▸ Your goal
Search the material below for the string "under" and copy each line where it appears.

▸ Exercise data
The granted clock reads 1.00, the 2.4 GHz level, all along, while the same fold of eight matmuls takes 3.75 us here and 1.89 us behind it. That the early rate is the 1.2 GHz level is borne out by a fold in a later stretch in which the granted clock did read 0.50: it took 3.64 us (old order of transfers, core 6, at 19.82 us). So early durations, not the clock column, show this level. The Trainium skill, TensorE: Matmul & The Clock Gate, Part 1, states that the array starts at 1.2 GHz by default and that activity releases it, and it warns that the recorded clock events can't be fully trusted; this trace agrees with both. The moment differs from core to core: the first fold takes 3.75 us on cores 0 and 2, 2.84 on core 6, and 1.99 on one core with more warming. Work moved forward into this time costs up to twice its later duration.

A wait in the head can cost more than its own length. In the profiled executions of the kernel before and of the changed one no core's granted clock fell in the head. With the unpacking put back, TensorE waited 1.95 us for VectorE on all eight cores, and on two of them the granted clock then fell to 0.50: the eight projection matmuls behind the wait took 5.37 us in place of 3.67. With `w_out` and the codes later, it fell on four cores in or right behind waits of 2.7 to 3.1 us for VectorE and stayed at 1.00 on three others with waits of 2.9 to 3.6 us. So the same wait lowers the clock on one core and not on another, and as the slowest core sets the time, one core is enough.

--

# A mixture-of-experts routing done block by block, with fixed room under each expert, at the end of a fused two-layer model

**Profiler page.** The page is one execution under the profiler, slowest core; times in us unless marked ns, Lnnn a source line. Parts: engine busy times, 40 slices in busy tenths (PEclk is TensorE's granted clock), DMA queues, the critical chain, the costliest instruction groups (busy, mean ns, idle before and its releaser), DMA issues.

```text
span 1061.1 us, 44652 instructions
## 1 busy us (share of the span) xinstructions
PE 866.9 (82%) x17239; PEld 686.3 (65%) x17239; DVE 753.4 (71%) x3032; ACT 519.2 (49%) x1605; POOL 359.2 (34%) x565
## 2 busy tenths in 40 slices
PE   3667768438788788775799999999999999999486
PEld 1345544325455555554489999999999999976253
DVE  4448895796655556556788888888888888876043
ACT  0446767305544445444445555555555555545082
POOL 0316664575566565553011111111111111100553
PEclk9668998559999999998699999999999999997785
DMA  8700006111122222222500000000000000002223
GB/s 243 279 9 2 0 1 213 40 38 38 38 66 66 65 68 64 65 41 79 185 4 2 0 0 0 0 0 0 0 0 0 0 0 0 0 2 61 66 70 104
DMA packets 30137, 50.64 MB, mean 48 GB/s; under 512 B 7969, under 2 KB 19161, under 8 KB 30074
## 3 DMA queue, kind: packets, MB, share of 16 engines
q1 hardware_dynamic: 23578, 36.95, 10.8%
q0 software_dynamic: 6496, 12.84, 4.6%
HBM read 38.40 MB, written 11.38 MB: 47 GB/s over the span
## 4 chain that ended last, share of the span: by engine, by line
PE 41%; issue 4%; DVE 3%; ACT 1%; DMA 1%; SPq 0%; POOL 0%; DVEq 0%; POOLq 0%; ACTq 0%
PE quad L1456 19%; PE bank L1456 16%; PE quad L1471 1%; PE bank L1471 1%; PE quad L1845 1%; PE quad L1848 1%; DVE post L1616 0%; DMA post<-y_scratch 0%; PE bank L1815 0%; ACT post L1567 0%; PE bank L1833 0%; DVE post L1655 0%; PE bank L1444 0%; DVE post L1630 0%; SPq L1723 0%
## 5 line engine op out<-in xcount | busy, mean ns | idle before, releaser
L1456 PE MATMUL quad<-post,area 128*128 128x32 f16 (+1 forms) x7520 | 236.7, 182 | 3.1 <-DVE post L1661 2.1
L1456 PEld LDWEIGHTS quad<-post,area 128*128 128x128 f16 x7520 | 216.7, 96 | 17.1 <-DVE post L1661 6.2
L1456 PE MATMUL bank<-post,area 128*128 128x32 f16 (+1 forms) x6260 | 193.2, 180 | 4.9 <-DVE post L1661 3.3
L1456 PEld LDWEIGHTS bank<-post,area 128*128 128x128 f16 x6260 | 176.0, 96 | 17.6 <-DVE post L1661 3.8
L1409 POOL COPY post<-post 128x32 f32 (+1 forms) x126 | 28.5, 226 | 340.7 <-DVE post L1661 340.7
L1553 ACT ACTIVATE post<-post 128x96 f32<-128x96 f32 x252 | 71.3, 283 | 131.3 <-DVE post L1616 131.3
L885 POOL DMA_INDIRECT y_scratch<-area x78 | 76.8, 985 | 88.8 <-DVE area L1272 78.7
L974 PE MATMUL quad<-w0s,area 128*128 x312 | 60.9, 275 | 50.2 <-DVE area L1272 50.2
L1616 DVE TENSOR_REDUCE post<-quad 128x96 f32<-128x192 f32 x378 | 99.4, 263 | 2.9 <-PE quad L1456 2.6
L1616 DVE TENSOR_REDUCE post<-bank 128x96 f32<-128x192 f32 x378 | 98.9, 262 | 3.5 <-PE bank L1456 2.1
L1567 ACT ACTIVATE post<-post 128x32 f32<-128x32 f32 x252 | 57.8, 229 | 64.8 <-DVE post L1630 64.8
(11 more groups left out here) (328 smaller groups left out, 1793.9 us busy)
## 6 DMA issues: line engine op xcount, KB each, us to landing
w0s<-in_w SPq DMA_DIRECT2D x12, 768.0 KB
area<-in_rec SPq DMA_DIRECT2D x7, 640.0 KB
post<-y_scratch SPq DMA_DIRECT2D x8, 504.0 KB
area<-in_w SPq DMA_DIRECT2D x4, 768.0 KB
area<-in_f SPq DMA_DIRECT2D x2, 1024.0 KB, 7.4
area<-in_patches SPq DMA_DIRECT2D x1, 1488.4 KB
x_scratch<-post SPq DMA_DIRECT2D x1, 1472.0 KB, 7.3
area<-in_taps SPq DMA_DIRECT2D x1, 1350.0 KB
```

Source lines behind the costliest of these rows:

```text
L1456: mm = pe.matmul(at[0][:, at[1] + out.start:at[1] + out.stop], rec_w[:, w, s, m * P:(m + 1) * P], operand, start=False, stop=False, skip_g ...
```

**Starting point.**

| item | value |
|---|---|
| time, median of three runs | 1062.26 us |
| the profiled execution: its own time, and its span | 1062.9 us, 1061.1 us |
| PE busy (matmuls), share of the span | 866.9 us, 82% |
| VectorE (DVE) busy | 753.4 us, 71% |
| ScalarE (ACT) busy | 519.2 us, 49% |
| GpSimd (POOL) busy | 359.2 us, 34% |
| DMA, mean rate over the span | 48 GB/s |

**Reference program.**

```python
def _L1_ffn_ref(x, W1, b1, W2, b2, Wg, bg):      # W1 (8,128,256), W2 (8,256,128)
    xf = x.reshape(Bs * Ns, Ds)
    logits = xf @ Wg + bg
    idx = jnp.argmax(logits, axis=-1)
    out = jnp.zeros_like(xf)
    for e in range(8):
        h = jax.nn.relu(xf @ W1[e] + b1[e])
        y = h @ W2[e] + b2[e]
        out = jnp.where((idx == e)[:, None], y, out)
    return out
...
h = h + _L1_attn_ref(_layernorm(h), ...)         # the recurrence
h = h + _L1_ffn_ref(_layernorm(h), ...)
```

▸ Output below
# A mixture-of-experts routing done block by block, with fixed room under each expert, at the end of a fused two-layer model
**Profiler page.** The page is one execution under the profiler, slowest core; times in us unless marked ns, Lnnn a source line. Parts: engine busy times, 40 slices in busy tenths (PEclk is TensorE's granted clock), DMA queues, the critical chain, the costliest instruction groups (busy, mean ns, idle before and its releaser), DMA issues.
DMA packets 30137, 50.64 MB, mean 48 GB/s; under 512 B 7969, under 2 KB 19161, under 8 KB 30074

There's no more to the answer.